105歳。長きにわたり現役の医師として、現場に拘った方である。園長である私が、幼稚園の子どもたちに「小さな虫にも野に咲く花にもみんなにもあるよ。目に見えないけれど、たった1つの1番大切なものってなあに?」という質問を切り出し「いのち」の話をするようになってから、ずっと拠り所にしている絵本の著者が日野原先生である。『いのちのおはなし』(講談社刊)は、「-95歳のわたしから10歳のきみたちへ-」と副題がつき、教室の子どもたちに、互いの心臓の音を聴診器で聴き合い、命についての気付きをみんなで考えていく授業を絵本にしてある。
このあとがきに、「いのちとこころ」として、〝「いのち」は誰にも平等にあります。命を無駄にしないということは、時間を無駄にしないということです。人が生きていく中で、もう1つ大事なことは「こころ」です。お互いの手を差し伸べあって、一緒に生きていくこと。自分以外のことのために、自分の時間を使おうとすることです。「いのち」やいのちをどう使おうかと決める「こころ」は見えませんが、みえないものこそ大切にすべきです。私の時間は残り少なくなってきましたが、自分の時間を他の人のために使って精一杯生きたいと思います。〟と書いている。日野原先生は、戦争を語る人の中でもすでに当時成人しており、医師として戦火の現場で自分の時間を人を救うことに使っていた人なのだと思うと、訃報は残念でならないという思いと、信念を全うされたことに心から敬意を払いたい。
終戦の年(昭和20年)11月の日本全国人口統計データで、(沖縄を除く)男女別世代ごとの人口ピラミッドを見ると、えぐり取られたような形が、20代30代の男性層に見られる。その形が示すのは、戦前戦後の急激な人口減で227万5000人と推定される。つまり、その世代のほとんどの男性が、戦争によって死亡したと読みとることができるのである。現代に置き換えて考えても、ほとんどの人が健康で、働き盛りで幼き子どもたちの父親たちが多く属す年齢層。その男性たちを喪った日本の悲しき事実がある。戦後この経験から、日野原先生たち残された同世代男性が、亡き人たちの志や無念を引き継ぎ、リーダーシップをもって日本を再生してくれたのだと思う。
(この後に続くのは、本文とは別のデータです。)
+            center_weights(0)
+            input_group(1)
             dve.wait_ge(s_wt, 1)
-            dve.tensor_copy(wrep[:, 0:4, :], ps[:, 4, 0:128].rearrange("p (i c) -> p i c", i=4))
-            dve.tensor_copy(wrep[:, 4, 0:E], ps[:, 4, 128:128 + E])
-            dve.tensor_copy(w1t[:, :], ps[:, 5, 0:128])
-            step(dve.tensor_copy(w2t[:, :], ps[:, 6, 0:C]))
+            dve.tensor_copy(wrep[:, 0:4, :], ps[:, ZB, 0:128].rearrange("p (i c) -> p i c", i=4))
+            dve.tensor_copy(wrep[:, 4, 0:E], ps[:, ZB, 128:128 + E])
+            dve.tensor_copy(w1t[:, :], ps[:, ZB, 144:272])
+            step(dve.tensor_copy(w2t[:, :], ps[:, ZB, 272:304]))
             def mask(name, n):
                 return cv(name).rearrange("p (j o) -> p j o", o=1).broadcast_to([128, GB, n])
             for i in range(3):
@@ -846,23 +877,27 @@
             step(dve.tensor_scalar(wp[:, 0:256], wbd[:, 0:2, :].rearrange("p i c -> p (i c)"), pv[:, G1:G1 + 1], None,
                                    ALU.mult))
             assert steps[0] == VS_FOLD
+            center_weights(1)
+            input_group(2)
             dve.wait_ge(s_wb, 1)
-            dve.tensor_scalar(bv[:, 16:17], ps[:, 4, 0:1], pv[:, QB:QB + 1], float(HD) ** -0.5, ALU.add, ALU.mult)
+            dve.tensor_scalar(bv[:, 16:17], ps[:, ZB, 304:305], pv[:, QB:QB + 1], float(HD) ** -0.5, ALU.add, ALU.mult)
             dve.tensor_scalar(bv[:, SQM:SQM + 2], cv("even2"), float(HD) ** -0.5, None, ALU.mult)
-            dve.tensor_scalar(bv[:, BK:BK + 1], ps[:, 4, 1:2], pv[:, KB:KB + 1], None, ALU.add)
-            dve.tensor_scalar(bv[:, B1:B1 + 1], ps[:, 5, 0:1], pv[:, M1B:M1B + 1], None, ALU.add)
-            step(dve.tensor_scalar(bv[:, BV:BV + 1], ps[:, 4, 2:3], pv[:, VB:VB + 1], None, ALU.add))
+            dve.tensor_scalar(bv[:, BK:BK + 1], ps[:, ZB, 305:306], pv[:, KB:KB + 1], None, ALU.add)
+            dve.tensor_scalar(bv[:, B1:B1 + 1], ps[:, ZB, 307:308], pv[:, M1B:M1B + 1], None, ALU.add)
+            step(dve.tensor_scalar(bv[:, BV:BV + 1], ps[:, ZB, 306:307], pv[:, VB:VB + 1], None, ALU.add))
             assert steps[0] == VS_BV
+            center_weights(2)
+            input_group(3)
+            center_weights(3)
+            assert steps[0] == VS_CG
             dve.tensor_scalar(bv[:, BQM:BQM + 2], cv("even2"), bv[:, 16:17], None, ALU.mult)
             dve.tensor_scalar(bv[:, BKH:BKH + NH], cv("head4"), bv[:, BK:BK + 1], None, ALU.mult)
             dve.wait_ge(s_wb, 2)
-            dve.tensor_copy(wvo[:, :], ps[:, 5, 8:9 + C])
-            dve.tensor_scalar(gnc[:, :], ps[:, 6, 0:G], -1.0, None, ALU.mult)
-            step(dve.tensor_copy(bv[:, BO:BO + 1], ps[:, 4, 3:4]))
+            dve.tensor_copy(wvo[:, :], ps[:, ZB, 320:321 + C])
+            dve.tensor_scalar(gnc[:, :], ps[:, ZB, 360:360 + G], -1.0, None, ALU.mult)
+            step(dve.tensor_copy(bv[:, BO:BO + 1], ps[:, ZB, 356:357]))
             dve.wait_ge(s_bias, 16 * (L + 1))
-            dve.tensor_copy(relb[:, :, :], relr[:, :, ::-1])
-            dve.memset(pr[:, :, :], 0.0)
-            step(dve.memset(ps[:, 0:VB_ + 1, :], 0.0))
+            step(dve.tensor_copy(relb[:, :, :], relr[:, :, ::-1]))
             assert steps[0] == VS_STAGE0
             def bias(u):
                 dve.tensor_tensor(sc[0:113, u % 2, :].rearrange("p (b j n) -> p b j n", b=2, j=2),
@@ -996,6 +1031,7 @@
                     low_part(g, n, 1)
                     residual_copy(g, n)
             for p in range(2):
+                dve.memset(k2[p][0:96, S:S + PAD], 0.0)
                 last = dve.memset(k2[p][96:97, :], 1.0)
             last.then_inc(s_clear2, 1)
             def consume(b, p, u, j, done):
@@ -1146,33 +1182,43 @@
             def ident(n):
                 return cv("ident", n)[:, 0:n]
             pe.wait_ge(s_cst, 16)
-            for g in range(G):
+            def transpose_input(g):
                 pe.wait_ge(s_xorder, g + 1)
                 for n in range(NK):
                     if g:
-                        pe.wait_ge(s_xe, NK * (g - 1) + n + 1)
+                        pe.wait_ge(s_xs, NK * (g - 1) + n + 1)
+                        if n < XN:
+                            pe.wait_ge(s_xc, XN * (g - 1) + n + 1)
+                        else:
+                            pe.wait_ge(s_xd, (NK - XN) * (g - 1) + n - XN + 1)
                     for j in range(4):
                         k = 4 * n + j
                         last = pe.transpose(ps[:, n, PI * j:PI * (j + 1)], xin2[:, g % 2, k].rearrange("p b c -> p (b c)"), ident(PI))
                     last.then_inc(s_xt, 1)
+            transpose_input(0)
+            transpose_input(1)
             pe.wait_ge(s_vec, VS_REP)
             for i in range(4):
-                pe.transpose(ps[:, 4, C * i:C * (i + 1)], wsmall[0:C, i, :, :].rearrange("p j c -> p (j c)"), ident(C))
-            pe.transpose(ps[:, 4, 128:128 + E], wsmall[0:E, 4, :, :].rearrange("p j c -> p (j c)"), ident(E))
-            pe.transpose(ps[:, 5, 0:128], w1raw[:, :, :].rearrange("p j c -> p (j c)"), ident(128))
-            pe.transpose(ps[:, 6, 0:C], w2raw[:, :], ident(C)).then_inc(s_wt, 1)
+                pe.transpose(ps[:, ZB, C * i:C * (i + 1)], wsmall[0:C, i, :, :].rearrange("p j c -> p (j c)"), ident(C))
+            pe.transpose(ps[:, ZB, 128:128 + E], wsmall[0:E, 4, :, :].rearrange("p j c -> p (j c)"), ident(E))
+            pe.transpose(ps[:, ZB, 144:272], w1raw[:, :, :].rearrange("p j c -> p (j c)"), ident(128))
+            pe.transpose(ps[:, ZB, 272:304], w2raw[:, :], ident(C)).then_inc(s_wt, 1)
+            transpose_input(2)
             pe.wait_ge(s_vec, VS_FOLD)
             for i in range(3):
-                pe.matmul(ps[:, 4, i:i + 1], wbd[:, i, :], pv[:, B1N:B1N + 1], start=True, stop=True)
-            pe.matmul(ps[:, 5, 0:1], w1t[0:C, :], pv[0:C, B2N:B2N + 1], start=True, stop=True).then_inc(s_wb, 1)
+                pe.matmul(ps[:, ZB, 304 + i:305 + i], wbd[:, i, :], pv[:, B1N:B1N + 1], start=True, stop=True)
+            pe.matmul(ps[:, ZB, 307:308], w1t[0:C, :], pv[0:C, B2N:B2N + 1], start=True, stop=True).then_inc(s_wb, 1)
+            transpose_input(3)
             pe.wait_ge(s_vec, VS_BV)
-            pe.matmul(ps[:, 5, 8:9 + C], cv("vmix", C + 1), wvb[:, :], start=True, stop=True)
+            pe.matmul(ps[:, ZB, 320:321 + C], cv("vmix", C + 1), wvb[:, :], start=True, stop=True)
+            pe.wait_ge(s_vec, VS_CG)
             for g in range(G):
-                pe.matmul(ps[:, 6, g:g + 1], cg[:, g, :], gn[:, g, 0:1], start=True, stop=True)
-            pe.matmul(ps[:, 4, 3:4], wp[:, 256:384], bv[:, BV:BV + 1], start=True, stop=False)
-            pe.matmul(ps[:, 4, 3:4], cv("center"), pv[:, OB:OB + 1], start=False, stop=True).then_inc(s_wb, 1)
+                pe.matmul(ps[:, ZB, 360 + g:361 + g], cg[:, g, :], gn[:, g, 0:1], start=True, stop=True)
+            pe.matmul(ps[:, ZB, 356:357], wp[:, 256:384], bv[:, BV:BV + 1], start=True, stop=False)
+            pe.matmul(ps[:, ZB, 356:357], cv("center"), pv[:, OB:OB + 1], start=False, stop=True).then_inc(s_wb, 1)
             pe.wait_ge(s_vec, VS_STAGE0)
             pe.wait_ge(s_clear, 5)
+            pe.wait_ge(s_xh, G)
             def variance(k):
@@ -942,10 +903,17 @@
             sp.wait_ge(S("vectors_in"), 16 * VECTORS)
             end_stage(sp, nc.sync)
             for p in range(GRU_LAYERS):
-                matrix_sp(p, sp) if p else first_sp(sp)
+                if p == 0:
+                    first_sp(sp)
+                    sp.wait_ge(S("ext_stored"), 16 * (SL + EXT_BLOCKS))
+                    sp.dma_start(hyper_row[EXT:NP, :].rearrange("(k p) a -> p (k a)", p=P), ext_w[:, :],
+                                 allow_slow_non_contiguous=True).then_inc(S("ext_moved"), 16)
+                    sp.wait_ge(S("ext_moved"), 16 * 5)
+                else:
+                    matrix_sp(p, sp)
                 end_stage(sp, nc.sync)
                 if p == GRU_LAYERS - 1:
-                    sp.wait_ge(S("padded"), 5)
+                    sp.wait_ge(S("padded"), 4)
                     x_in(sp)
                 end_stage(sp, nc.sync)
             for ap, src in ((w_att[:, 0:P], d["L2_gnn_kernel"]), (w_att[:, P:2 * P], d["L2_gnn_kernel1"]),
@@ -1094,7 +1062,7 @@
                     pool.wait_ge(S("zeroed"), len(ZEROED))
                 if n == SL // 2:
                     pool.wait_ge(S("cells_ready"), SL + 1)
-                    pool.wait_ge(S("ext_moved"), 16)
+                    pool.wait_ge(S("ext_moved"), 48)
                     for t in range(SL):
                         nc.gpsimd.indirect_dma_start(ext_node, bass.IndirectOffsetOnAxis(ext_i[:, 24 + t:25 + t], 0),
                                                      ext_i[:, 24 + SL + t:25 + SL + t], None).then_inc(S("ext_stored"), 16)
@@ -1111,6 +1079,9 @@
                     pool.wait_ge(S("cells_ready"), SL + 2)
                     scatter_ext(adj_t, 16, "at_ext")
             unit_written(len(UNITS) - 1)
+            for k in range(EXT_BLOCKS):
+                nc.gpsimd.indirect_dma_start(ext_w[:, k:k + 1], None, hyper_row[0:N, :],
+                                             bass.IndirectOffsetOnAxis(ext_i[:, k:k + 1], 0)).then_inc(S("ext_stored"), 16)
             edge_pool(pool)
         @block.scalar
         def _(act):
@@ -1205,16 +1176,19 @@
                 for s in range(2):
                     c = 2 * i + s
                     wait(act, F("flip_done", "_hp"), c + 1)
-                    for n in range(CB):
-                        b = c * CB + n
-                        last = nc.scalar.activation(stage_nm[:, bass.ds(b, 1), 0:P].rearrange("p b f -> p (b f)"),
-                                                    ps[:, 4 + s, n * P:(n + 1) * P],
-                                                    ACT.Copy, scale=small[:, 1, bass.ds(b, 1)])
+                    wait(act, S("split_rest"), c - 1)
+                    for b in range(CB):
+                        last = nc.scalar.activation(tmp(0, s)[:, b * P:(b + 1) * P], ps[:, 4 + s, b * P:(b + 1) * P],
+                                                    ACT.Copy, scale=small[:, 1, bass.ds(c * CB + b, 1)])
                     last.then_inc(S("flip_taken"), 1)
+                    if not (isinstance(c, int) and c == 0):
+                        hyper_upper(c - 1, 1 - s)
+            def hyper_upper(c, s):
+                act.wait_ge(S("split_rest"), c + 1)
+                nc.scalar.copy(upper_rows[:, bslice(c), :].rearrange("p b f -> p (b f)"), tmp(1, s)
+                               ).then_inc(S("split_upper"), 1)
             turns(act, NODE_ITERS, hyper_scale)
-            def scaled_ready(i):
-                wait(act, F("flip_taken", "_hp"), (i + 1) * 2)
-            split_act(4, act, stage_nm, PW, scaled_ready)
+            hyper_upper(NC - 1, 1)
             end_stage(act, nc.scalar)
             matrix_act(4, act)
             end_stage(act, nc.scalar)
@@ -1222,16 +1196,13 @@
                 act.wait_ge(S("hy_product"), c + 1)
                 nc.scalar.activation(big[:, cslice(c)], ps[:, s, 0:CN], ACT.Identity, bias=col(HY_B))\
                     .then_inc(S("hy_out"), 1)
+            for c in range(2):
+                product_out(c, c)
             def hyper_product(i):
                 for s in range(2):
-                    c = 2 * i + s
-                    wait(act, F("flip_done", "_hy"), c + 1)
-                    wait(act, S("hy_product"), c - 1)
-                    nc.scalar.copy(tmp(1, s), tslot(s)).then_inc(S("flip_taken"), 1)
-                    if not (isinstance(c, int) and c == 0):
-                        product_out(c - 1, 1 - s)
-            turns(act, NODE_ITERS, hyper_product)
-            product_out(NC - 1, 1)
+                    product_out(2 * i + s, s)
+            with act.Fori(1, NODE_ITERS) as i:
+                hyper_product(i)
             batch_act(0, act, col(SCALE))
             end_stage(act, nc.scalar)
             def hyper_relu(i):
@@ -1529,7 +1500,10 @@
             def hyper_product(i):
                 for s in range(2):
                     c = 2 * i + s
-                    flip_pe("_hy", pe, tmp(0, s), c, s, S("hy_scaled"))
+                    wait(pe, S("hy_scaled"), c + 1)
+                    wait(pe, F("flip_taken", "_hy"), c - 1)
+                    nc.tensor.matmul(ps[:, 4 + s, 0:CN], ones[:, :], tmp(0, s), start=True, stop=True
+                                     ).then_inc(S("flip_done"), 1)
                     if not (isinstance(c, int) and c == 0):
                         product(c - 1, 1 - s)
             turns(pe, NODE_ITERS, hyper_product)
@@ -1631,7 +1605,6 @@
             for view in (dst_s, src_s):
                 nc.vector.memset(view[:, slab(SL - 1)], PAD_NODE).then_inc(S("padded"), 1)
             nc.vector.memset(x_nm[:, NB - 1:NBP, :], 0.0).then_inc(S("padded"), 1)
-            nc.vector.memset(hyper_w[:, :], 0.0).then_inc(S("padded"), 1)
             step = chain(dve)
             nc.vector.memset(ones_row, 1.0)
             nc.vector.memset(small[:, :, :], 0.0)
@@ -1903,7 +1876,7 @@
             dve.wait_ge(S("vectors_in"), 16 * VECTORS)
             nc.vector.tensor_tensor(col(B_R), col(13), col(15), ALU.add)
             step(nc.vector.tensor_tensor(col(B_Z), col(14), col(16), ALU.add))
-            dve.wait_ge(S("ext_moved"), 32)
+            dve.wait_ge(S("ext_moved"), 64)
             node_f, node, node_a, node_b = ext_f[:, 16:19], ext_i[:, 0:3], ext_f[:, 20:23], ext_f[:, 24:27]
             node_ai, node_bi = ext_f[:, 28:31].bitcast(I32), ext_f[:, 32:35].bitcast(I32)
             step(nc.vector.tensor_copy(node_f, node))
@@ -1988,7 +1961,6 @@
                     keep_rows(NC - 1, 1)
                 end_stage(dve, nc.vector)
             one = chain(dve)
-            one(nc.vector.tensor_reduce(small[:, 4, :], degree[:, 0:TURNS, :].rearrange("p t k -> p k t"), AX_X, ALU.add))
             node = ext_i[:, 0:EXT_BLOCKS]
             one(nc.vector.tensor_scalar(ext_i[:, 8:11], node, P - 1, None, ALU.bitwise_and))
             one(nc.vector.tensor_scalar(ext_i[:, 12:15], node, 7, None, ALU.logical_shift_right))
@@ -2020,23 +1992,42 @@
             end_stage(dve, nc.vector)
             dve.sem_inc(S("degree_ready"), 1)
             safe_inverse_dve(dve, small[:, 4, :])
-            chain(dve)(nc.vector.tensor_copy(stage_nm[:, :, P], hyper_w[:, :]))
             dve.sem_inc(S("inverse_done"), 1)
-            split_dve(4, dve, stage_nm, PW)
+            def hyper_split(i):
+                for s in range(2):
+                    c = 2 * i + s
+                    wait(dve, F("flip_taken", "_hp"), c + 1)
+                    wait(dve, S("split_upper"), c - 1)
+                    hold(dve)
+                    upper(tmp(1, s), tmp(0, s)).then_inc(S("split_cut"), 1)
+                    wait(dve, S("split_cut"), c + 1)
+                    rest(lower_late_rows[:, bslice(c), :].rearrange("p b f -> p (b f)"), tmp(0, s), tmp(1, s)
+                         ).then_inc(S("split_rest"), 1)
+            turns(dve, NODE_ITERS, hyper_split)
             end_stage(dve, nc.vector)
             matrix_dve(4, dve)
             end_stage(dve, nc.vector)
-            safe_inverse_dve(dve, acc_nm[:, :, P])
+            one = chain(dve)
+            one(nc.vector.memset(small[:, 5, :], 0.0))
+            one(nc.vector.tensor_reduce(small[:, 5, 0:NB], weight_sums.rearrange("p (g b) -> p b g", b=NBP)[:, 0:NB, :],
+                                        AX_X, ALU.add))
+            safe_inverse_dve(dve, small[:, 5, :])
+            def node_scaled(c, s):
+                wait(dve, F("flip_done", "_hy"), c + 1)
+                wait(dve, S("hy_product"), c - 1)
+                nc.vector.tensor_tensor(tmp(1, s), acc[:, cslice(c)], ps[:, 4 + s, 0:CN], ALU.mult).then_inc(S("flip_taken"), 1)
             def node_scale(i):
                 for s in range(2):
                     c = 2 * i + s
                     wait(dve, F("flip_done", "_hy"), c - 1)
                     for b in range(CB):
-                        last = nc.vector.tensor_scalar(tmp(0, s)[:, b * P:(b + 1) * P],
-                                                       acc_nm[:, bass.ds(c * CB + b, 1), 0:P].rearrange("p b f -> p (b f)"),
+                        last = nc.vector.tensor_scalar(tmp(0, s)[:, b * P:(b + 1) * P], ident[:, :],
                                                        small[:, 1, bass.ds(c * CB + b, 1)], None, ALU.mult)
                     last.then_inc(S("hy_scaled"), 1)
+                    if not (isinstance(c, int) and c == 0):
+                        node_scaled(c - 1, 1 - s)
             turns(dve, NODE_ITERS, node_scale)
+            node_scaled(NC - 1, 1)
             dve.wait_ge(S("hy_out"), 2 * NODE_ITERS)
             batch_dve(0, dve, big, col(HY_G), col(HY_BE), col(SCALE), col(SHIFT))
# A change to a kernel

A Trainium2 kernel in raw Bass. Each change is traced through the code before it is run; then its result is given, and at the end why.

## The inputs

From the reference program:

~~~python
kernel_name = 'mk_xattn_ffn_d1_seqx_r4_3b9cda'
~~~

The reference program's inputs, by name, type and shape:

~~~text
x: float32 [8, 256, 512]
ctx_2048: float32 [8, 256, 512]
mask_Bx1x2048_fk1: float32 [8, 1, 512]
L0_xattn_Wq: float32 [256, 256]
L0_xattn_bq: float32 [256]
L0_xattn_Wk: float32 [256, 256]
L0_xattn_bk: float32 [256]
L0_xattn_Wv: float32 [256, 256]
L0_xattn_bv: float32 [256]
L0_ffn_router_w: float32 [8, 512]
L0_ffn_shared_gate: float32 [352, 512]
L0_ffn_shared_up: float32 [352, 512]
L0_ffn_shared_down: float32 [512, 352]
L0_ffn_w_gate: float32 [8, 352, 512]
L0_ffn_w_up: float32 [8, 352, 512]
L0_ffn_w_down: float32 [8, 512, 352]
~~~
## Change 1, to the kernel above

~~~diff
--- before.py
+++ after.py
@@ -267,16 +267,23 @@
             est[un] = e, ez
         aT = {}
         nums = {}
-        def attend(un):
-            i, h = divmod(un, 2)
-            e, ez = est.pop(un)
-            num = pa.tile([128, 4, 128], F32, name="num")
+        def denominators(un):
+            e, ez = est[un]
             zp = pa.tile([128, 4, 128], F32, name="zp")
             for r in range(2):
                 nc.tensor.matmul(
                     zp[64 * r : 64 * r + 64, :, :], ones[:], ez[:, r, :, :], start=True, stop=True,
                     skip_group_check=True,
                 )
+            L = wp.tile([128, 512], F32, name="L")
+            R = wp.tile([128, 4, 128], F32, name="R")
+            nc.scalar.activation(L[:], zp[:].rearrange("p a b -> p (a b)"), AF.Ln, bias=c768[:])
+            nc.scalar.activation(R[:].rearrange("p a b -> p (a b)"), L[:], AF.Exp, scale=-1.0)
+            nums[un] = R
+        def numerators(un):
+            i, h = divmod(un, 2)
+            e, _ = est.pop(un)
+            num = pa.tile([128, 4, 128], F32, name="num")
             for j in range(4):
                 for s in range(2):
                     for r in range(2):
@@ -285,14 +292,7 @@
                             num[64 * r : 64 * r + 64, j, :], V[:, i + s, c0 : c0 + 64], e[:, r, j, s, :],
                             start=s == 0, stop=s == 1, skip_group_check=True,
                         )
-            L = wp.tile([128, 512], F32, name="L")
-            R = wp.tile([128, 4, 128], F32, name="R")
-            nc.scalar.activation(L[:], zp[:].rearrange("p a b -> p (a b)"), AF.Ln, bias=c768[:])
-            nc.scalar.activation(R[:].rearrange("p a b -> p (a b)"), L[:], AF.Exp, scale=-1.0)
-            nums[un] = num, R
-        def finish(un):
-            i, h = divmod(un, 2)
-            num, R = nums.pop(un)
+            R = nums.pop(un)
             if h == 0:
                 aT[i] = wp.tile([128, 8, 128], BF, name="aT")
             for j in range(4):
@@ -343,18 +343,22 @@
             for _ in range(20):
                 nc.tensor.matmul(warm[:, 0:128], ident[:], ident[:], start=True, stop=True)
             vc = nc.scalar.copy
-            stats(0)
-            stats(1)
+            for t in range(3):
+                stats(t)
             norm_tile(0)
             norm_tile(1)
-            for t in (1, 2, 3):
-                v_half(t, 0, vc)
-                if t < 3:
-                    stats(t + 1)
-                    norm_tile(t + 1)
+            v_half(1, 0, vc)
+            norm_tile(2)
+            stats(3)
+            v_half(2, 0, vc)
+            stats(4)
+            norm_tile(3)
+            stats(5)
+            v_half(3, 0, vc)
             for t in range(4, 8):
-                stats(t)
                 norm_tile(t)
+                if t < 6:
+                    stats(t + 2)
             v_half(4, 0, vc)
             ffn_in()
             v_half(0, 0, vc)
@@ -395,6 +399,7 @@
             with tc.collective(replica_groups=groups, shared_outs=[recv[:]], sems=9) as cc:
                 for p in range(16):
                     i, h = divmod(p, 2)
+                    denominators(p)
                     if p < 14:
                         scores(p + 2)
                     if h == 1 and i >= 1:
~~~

昨年、「老人が始めた戦争で死ぬのは若者」と題した特集を読んだ。今、日本が直面している外交政策で、戦争を知らないわがが国のリーダーは、時間を無駄に費やすことなく国民の声を聴き、自分の時間を他の人のために使って懸命に生きてくれているのだろうか? 今後も平和を維持するために、日本国憲法の根幹ともいえる大切な議論が行われる。私たちがたくさんの悲しい犠牲によってもたらすことができた平和を、どのように考えていくか私も自分のいのちを活かしたい。
仏教は、合掌という所作で、感謝や敬意など見えないものを形にして表現をする。特にわが日蓮宗では「いのちに合掌」をスローガンに掲げ、「今、目の前にいるあなたを一番大切に敬います」という但行礼拝の精神を持って世界平和への働きかけを目指している。今読んでくださっている新聞を置いて、実際に合掌をしてみて下さい。合わせた右手と左手には、武器は持てないということを実感していただきたいから。ならぬことはならぬものなのである。